See if scaler processes are getting stuck by looking at process listings (look for gitlab-resize-image procs). To unclog the pipes, killing these processes might be the easiest remedy.
See if scaler processes are finishing, but take a long time to complete (anything above a few dozen to a hundred milliseconds is too slow). The most likely explanation is that either the node is CPU starved (image scaling is a CPU bound operation) or that writing the scaled image back out to the client is taking a long time due to slow connection speed or other network bottlenecks.

The max_scaler_procs setting is set in Workhorse’s config.toml. For example:

[image_resizer]
  max_scaler_procs = XX

Note that we can always scale out to reduce pressure on this by running more Workhorse nodes.

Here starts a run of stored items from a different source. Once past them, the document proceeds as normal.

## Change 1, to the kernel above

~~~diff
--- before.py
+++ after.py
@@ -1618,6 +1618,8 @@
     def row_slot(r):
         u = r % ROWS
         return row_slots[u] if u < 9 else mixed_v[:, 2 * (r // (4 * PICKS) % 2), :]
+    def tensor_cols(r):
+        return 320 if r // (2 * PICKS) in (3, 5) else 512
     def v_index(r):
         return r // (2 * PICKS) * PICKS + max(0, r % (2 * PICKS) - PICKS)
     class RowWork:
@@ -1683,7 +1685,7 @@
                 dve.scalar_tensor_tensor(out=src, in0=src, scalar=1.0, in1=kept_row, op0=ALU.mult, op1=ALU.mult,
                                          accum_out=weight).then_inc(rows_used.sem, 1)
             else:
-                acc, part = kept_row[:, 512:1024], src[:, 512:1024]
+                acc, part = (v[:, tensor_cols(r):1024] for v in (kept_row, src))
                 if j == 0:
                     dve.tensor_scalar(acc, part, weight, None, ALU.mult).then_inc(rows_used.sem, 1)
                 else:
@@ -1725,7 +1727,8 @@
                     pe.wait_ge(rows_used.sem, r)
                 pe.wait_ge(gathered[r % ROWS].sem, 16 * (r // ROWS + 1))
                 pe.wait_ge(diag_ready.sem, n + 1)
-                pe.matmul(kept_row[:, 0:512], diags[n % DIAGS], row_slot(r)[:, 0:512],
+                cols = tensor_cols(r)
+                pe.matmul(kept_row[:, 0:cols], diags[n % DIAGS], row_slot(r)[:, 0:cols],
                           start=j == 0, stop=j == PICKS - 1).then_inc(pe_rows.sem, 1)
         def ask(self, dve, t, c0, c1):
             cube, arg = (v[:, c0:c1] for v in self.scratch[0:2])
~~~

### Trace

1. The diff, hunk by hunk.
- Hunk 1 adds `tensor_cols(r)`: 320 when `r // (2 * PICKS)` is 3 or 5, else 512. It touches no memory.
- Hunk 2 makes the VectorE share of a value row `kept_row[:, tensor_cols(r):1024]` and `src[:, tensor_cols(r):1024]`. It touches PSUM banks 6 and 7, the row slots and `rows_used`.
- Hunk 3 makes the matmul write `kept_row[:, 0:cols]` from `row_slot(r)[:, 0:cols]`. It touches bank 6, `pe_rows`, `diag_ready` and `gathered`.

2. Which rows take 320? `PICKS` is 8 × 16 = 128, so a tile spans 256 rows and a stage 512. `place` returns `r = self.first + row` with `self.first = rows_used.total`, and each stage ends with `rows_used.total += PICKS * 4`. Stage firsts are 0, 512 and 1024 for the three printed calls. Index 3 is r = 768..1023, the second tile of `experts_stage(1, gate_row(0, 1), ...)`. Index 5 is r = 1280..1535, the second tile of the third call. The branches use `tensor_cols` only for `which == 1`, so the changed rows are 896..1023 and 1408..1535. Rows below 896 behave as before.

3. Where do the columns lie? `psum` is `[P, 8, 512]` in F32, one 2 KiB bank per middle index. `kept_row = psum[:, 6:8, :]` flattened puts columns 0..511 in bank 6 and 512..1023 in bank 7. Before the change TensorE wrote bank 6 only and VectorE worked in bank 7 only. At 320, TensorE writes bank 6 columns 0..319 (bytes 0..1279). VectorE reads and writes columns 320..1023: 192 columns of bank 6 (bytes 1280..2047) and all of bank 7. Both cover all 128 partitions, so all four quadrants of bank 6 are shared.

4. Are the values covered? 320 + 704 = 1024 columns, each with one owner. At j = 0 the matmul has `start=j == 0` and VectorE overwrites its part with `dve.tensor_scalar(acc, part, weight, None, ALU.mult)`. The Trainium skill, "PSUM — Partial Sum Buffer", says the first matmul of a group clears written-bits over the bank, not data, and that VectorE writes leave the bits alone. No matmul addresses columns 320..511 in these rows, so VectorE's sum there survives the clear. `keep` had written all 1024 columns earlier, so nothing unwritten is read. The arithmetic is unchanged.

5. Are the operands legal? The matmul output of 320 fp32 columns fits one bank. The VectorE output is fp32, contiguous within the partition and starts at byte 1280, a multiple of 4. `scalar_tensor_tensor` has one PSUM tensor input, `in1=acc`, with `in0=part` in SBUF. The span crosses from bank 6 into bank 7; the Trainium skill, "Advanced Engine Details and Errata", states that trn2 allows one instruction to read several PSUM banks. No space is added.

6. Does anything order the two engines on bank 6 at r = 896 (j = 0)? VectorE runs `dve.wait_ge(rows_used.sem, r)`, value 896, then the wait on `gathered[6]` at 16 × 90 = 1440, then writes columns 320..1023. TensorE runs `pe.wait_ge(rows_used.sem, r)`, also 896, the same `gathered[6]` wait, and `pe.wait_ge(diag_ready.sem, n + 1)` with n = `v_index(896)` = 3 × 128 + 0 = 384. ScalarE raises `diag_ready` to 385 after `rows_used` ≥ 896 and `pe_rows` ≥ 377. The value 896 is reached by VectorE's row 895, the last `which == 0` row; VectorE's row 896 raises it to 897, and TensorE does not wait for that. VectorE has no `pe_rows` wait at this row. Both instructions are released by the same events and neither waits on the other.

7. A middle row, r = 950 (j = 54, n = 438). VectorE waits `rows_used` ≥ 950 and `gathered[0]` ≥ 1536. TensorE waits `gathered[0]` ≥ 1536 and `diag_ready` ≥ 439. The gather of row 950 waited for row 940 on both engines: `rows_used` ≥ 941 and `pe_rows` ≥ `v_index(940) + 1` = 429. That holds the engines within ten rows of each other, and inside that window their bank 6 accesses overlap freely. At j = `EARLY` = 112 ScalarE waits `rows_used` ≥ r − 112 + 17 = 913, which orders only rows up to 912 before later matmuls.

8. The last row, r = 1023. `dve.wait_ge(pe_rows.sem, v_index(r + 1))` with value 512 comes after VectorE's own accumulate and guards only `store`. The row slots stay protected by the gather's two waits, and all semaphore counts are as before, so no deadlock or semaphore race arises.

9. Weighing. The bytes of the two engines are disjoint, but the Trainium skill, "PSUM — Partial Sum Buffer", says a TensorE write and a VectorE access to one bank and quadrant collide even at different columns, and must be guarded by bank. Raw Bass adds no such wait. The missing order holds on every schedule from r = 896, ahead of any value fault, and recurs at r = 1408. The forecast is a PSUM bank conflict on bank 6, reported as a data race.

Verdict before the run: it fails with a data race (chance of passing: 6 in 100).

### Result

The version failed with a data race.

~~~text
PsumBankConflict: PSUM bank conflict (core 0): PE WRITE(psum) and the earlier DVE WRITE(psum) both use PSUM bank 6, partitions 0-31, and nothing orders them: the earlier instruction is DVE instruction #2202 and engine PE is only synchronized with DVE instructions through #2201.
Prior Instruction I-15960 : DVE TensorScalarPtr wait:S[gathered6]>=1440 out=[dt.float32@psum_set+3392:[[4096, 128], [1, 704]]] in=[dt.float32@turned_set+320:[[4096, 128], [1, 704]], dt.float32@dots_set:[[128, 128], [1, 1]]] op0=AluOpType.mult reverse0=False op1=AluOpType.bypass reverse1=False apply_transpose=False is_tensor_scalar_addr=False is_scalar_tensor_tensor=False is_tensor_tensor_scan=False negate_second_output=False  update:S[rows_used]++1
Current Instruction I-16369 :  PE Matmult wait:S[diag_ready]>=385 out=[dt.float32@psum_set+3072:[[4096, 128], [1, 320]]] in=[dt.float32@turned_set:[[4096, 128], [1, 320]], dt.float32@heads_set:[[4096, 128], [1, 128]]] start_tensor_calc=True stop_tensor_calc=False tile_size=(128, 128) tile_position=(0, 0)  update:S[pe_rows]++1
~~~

The scaler process did not start

Context:

This means that we could not fork into gitlab-resize-image.

Symptoms:

Users may notice that image downloads take longer than usual
In Kibana, you will see error logs saying fork into scaler process: <reason>
In Thanos, gitlab_workhorse_image_resize_requests_total will have an elevated rate of status="served-original"

Actions:

This is unlikely to “just happen” and your best bet is to look at logs in Kibana to understand why.

No image was served

Context:

This means we were entirely unable to serve an image to the client. This will always result in a 500, and is a user facing error. Unfortunately, there are also countless reasons for why this might happen.

Symptoms:

Users may see broken images or no images at all
In Thanos, gitlab_workhorse_image_resize_requests_total will have an elevated rate of status="request-failed"
In Kibana, request logs for the scaler will contain error messages

Actions:

This is likely to be highly contextual, but a few things to look out for:

Are we failing to serve any data? This could be indicated by the json.written_bytes field in Kibana logs being 0
Did we previously fail over to the original image and did we fail to serve that, or did we scale successfully but failed to serve the rescaled image? Scaler failure should be indicated by additional error logs preceeding the serving failure.
Was there a problem accessing the image in object storage? Check if there is a problem with GCS credentials.
Did gitlab-resize-image return with a non-zero exit code? Scan logs for why this happened.
Are clients timing out and closing the connection? This could indicate that we are taking too long to serve image data.